To discover the management (JMX) ports for any managed server, use Enterprise Manager Fusion Middleware Control as follows:

Click on the domain to bring up the drop-down list of options and select the System MBean Browser.
Navigate to Application Defined Mbeans > edq > Server: servername > ServerAccess > ServerAccess.

Assumptions

EDQ uses a number of files in the filing system of a given server. In most cases, for example for most of the files in the EDQ configuration directories, these files are accessed in a read-only fashion and do not change. It is therefore possible to pack and unpack the WebLogic domain onto several machines.

However, some types of EDQ jobs, especially batch jobs, require access to the EDQ file landing area in order to run. For correct operation of a clustered system, this file landing area should be mounted on shared file storage (for example, NFS) so that managed servers on different machines can access it. This then means that if a job is triggered by the presence of a file in the landing area, it can still run on any managed server on any machine, or if one EDQ job writes a file to the landing area that is then consumed by another job, both jobs could run on any machine as they have shared access to the landing area.

Note that a Best Practice for Fusion Middleware High Availability is to mount the whole domain on shared file storage, which ensures this requirement is met without the need to move the landing area specifically. For information, see Oracle Best Practices for High Availability.

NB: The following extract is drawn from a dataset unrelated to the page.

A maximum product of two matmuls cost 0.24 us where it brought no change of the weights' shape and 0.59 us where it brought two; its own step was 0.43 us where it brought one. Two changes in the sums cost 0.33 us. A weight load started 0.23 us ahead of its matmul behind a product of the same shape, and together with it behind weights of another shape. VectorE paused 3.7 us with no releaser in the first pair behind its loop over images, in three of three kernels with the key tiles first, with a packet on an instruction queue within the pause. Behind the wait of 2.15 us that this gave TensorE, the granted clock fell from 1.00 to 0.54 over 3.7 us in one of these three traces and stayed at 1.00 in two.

If the landing area is specifically moved to shared storage, the operating system user account that runs the EDQ application server must have read and write access to it, and director.properties in the EDQ local home directory must be updated to add the following property to point to it:

landingarea=[path]

Limitations and Exclusions

As noted above, in normal operation and in most use cases, EDQ real-time jobs continue to work in the event of any disruption in repository database availability. This is true for all real-time jobs that are provided in the Customer Data Services Pack, and for most custom-configured real-time jobs.

However, the following limitations must be noted:

If a real-time job performs Reference Data Matching using one or match processors with staged or reference data input into its Reference Data port, any match processors in the processes used must be configured to cache the prepared reference data into memory. This is enabled using a simple tick-box option in the Advanced Options of the match processor.
If a real-time job publishes data to Case Management, it fails messages until the database is available again. The real-time job itself continues running.
If a real-time job uses an External Lookup that directly looks up into an external database, rather than Staged Data or Reference Data, which is normally cached in memory, the lookup may fail and this may fail messages until the database being looked up is available again.
Similarly, if a real-time job uses a large Reference Data set using Staged or Reference Data, but over the configurable cache limit, which cannot be cached in memory, the lookup will fail and this will fail any messages until the database is available again. Note that the default maximum row limit for caching a Reference Data set is 100,000 rows, but this can be modified by adding the following line in director.properties in the EDQ Local Home:
```
resource.cache.maxrows = [rowlimit]
```
where [rowlimit] is the maximum number of rows, for example 100000.
If a real-time job uses a user account in an external realm, it is dependent on the LDAP server being contactable to lookup user details.